I can tell you from personal experience, it doesn’t happen. Patients are left to figure this out for themselves, and usually don’t as the idea is considered so wacky.



> Patients are left to figure this out for themselves, and usually don’t as the idea is considered so wacky.

In my case it's not just the idea per se, it's also how people tend to talk about it. When I look for stuff about "trauma healing", I mostly get three things:

1) Seriously questionable marketing copy (e.g. [1]).

2) (Discussion of) narratives of childhood abuse, almost always with at least one identified individual abuser, and usually recognizing their experiences as abuse only in retrospect.

3) Recommendations for $IMPORTANT_BOOK about $THEORY by $VISIONARY_INVENTOR_OF_THE_THEORY (which invariably leads back to #1; see also Scott Alexander's "all therapy books" review [2])

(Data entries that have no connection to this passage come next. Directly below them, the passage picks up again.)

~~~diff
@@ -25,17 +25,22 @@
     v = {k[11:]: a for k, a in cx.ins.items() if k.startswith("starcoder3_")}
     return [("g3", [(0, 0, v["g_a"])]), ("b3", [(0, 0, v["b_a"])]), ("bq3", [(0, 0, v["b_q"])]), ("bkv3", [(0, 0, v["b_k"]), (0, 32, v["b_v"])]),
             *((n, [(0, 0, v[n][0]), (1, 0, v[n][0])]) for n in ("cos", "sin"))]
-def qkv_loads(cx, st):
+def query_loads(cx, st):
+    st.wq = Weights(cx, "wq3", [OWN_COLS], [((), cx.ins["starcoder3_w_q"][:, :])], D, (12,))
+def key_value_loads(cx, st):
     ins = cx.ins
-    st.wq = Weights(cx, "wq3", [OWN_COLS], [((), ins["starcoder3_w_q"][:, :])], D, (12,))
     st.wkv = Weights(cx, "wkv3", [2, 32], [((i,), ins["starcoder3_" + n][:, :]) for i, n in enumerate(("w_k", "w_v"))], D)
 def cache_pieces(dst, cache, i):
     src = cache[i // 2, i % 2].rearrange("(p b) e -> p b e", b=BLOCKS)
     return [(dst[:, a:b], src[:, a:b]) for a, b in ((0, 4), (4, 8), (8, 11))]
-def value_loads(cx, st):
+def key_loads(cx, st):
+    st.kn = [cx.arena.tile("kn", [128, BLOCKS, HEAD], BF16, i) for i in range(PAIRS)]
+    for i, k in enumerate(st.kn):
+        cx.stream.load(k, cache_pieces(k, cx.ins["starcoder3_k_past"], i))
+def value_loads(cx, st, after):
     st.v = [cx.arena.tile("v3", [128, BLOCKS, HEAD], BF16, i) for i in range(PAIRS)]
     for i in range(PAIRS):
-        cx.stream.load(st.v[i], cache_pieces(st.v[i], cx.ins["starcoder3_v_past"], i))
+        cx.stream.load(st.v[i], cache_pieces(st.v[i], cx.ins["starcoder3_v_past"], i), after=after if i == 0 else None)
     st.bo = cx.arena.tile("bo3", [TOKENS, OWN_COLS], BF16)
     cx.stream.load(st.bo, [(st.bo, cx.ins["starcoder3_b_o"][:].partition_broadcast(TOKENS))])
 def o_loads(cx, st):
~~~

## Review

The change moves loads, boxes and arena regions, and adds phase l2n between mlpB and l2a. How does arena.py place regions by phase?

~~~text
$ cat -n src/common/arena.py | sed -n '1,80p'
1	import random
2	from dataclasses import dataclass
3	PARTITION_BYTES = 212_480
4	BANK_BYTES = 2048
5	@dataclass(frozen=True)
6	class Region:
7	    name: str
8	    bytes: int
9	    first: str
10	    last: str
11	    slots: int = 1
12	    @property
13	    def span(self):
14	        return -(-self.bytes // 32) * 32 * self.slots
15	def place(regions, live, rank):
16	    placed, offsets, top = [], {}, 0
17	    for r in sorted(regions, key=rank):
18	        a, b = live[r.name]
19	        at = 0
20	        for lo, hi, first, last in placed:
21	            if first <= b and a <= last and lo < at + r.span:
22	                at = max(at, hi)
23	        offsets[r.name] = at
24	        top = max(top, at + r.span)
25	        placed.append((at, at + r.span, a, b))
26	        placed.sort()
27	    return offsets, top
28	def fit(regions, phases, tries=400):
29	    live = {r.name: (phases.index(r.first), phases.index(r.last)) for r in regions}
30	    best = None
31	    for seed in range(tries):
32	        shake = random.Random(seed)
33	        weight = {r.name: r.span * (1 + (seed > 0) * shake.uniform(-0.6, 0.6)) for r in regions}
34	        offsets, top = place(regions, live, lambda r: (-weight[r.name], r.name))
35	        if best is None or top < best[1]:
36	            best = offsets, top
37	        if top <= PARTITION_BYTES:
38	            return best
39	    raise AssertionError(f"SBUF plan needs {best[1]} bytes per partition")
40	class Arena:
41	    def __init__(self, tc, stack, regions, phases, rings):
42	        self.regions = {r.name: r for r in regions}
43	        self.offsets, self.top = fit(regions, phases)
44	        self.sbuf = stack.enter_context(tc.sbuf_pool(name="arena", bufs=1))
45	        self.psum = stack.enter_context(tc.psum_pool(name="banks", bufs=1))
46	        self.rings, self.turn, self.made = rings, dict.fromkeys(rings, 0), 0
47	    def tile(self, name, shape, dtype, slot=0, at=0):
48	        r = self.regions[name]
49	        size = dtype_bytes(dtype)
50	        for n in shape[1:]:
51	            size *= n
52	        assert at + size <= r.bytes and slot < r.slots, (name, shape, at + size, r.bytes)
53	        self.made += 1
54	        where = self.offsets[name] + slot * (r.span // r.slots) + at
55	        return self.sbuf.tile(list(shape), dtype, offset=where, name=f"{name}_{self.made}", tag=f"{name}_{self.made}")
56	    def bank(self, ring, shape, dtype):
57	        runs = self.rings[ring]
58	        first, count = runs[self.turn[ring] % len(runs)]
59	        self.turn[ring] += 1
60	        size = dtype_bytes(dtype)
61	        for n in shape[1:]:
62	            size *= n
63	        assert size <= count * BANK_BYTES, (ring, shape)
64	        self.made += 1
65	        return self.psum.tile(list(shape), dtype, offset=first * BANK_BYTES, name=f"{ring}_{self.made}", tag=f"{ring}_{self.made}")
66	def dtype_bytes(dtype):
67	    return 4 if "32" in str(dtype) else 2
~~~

So I'm not surprised that this isn't clearly established as a treatment modality among medical professionals. There seems to be a good chance that something real is there, but I don't see anything convincing in terms of a validated theory or proven method of treatment. I honestly get the impression of something vaguely cult-like about some of the exchanges on social media around this (idiosyncratic uses of jargon, revelation of hidden truths as a major theme, claims of suppression by the mainstream/establishment), which I think has put me off trying to learn more about it because the whole thing starts to seem a little shady (cf. chiropractic, homeopathy, faith healing, etc.). Do you have any recommendations for someone who's had this kind of experience with the idea?

[1] The Foundation For Human Enrichment, d.b.a. Somatic Experiencing® Trauma Institute, is a 501(c)(3) nonprofit dedicated to resolving trauma worldwide by providing state-of-the-art professional training and public education in Somatic Experiencing® (SE™)

[2] https://slatestarcodex.com/2019/11/20/book-review-all-therap...


Are you suggesting physicians are uncomfortable treating somatization disorders or something?

Your comment makes a lot of assumptions: 1) physician is qualified and competent. 2) diagnosis is correct. 3) treatment is optimal.

Those are all big assumptions. Misdiagnosis and inappropriate treatment are very, very common. "Placebo" prescriptions are common. Something like 25% of presentations at primary care are for medically unexplained symptoms.

However, any half-decent physician will attempt to address obvious psychopathology, if present. I don't believe it is commonly being ignored.

I don't know your case specifics, but in presence of objective abnormalities - there is obviously going to be hesitation to diagnose somatoform.


> I don't know your case specifics, but in presence of objective abnormalities - there is obviously going to be hesitation to diagnose somatoform.

From the HN Guidelines:

> Please respond to the strongest plausible interpretation of what someone says, not a weaker one that's easier to criticize. Assume good faith.